An jeder Station sollten folgende Dinge sein:

  • Der Text/die Bilder für den jeweiligen Schöpfungstag zum Lesen und Anschauen (Wir haben Kamishibai-Bilder verwendet, die man z.B. HIER kaufen kann).
  • Eine Erklärung, was man an der Station machen kann (bei jeder Station gibt es dazu ein Beispiel unter „Downloads“).
  • Wer möchte, kann zum jeweiligen Tag auch noch eine Frage zum Nachdenken für den Weg mitgeben.

Aktiv-Zeit mit integrierter Feier-Zeit

Station 1 „Es werde Licht“

Am ersten Schöpfungstag sprach Gott „Es werde Licht“ und aus der Dunkelheit heraus entstand ein Licht.

Stationsbeschreibung: „Licht und Dunkelheit“
Die erste Station ist die Aufwendigste dieser Kirche Kunterbunt. Sie soll den Weg von der Dunkelheit ins Licht verdeutlichen. Dafür wurden sieben Bauzäune beim Werkhof/Bauhof (gibt’s oft umsonst) ausgeliehen. Jeweils zwei Zäune stehen in einer Reihe gegenüber. Drei Zäune liegen auf den vieren oben drauf, sodass ein Tunnel entsteht. Man muss wirklich darauf achten, dass alles gut miteinander verbunden ist! Dieser Tunnel wird dann mit Decken abgedunkelt und durch Silofolie (beim Bauer ausgeliehen) wasserdicht verschlossen. Innen wird das vordere Drittel abgehängt, sodass zwei Räume entstehen. Der vordere, kleinere Teil soll komplett dunkel sein. Hier hängt der Schriftzug „Und Gott sprach“. Der hintere, größere Raum im Rest des Tunnels wird mit UV-Licht (und einem billigen Bewegungsmelder) beleuchtet. An den Stäben der Zäune wird Neon-Gummischnur kreuz und quer gespannt, sodass man durchsteigen muss, ähnliche leuchtende Bänder befestigt und der Schriftzug „Es werde Licht“ angebracht.

Variation:
1. Ihr könnt auch eine weniger aufwändige Variante gestalten. Zwei Kartons mit jeweils zwei kleinen „Gucklöchern“ für die Augen. In einem Karton ist es ganz dunkel (evtl. innen schwarz anmalen oder eine Decke darüber legen) und mit Schwarzlicht (evtl. mit einer Taschenlampe) wird der Schriftzug angeleuchtet. Der zweite Karton ist beleuchtet (z.B. durch einen Baustrahler, Lampe) und mit Neon-Gummibändern gestaltet.
2. Wer farbige Hände möchte, kann mit Neon Fingerfarben ein Bild gestalten lassen. Entweder als gemeinsames Kunstwerk zur „Veröffentlichung“ oder für jeden persönlich zum Mitnehmen. Es gibt auch fluoreszierende Fingerfarben, mit denen ein eigenes Leuchtbild gestaltet werden kann.

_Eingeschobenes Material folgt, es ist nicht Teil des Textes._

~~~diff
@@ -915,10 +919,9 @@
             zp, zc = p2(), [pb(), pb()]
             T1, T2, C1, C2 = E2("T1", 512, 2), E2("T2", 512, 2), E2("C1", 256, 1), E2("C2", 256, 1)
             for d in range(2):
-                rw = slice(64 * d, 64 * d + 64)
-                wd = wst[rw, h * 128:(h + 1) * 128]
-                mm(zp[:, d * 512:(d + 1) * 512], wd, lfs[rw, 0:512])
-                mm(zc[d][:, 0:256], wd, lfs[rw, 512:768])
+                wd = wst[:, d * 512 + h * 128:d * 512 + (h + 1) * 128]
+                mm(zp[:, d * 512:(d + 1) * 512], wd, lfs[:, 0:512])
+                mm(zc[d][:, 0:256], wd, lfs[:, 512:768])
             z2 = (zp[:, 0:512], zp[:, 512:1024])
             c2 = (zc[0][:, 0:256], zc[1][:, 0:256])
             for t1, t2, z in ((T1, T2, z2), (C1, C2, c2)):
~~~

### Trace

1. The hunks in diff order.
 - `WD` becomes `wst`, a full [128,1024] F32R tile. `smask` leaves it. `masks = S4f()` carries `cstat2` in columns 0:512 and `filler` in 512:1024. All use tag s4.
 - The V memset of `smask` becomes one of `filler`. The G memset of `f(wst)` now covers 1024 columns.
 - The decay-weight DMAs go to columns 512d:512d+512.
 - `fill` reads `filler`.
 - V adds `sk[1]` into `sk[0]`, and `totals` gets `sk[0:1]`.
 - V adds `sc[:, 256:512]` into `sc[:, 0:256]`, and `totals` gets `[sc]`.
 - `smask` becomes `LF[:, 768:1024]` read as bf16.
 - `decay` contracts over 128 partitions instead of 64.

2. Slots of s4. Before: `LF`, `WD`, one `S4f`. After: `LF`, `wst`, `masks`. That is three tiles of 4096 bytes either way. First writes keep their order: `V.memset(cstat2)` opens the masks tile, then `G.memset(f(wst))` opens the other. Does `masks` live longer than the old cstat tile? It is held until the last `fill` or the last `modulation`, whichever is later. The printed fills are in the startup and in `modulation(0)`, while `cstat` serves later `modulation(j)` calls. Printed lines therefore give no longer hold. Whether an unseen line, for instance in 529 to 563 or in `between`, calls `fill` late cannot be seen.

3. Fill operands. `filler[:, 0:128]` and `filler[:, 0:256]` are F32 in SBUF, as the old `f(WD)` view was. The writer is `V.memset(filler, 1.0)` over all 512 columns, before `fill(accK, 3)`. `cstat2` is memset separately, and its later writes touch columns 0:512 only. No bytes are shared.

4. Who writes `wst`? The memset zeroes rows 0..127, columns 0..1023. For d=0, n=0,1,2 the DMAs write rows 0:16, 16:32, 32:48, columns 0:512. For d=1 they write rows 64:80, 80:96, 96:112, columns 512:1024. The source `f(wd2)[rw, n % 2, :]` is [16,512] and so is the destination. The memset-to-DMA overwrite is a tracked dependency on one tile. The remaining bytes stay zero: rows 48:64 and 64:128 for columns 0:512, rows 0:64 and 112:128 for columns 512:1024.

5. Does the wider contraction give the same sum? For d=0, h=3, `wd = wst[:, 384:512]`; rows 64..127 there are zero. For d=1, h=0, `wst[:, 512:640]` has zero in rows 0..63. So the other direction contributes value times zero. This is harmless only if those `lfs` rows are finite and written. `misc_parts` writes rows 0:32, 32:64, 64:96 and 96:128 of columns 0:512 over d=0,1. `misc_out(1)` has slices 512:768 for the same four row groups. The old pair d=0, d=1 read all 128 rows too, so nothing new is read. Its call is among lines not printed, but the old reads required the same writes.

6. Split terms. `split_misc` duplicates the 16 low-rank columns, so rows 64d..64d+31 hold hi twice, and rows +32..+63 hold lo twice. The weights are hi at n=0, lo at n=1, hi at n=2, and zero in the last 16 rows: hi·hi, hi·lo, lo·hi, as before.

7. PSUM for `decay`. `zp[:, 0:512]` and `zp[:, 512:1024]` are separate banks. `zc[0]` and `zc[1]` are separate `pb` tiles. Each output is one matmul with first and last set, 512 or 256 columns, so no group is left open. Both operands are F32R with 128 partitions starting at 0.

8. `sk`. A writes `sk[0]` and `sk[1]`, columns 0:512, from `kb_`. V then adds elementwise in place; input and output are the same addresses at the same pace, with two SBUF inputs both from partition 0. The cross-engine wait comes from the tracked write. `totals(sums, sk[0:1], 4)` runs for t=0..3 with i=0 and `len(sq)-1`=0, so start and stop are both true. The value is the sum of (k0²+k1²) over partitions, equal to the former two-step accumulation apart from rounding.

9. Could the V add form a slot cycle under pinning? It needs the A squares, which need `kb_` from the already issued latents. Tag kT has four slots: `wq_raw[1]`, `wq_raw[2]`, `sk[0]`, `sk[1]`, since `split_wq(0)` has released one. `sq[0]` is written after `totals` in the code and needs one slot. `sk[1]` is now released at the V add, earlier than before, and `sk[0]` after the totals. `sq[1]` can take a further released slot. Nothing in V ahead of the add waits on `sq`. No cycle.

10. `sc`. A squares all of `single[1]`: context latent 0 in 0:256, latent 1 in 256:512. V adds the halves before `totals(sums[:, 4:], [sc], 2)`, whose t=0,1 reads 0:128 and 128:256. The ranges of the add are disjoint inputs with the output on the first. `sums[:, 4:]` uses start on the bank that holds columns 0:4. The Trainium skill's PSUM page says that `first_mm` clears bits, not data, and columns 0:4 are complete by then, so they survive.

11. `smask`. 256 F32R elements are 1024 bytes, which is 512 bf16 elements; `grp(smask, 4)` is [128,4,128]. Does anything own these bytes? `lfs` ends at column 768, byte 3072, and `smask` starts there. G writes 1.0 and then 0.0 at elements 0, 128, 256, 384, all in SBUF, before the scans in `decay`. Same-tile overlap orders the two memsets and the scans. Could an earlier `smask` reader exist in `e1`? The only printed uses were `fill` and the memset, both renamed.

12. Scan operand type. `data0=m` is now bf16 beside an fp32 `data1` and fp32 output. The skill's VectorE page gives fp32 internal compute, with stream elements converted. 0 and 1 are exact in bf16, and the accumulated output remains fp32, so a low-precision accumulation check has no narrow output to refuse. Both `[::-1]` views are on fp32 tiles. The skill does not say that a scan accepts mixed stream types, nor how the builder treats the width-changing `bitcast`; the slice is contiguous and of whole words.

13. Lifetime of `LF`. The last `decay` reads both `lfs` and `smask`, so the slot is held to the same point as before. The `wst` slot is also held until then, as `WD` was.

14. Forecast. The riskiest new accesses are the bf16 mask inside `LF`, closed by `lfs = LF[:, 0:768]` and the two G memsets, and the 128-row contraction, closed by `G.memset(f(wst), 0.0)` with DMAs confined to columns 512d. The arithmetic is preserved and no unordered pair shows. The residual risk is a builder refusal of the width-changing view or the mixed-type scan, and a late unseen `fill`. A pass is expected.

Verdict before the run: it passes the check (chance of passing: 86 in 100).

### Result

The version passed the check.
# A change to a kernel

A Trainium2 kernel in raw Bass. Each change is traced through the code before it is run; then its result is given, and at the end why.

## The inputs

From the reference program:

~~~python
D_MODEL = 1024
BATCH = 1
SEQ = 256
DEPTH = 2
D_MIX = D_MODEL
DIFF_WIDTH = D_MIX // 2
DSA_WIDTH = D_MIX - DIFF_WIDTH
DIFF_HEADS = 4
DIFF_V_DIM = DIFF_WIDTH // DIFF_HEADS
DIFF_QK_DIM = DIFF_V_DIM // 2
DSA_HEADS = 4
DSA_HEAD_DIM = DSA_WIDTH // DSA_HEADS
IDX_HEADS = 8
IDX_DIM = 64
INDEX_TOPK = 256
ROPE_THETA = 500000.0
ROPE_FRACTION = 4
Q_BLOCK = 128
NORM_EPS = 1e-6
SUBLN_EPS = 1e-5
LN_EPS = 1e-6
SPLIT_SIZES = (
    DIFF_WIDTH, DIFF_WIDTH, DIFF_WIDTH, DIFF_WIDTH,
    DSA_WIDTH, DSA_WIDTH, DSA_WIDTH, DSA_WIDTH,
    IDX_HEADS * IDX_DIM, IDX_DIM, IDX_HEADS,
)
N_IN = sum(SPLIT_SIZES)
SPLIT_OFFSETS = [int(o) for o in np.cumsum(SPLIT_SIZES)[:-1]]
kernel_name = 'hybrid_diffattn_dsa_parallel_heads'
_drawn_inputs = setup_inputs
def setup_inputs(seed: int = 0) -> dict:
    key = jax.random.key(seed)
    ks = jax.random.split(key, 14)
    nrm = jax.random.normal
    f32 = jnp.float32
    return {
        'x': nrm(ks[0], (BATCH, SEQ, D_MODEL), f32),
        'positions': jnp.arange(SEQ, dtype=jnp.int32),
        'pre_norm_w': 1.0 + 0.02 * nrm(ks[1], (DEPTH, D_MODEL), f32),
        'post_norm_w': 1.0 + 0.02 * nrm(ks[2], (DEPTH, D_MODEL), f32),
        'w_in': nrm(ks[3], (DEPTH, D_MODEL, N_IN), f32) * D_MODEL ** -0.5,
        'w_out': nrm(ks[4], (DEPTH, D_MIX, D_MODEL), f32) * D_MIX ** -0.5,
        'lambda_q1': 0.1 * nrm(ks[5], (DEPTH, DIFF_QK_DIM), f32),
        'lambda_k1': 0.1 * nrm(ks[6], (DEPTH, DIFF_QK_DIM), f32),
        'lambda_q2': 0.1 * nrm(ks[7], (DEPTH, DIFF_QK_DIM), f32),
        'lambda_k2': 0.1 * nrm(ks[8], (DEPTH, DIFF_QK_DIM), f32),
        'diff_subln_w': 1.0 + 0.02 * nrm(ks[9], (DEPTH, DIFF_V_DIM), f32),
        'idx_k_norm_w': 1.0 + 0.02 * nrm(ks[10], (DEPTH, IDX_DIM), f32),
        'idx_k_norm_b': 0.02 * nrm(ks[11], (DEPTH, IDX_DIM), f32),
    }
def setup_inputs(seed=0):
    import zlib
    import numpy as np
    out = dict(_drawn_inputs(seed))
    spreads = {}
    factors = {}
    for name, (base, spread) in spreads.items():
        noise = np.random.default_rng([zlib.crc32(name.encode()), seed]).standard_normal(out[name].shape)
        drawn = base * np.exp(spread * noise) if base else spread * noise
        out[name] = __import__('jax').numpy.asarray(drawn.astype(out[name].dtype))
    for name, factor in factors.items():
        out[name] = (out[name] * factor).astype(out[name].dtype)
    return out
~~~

Stationsbeschreibung „Gebet“:
Vor oder nach der Station wird eine Gebetsdose mit Erklärung aufgestellt. Aufgabe ist: „Wo herrscht in deinem Leben Licht, oder Dunkelheit? Schreibe, wenn du magst, dein Gebet auf und werfe es ein. Wir werden dann mit dafür beten.

Material:

  • 7 Bauzäune
  • Kabelbinder
  • Panzertape
  • Decken
  • Silofolie
  • UV-Lichtstrahler
  • ggf. Bewegungsmelder
  • Verlängerungskabel
  • Neon-Gummiband o.ä.
  • Gebetsdose
  • Stifte und Zettel

Station 2 „Es soll Raum entstehen“

Am zweiten Tag sprach Gott: „Über der Erde soll ein Himmel sein“. Da wölbte sich der Himmel über der Erde. Er trennte das Wasser der Erde von dem Wasser über dem Himmel. Und Gott sah, dass es gut war. Es wurde Abend und es wurde Morgen: der zweite Tag.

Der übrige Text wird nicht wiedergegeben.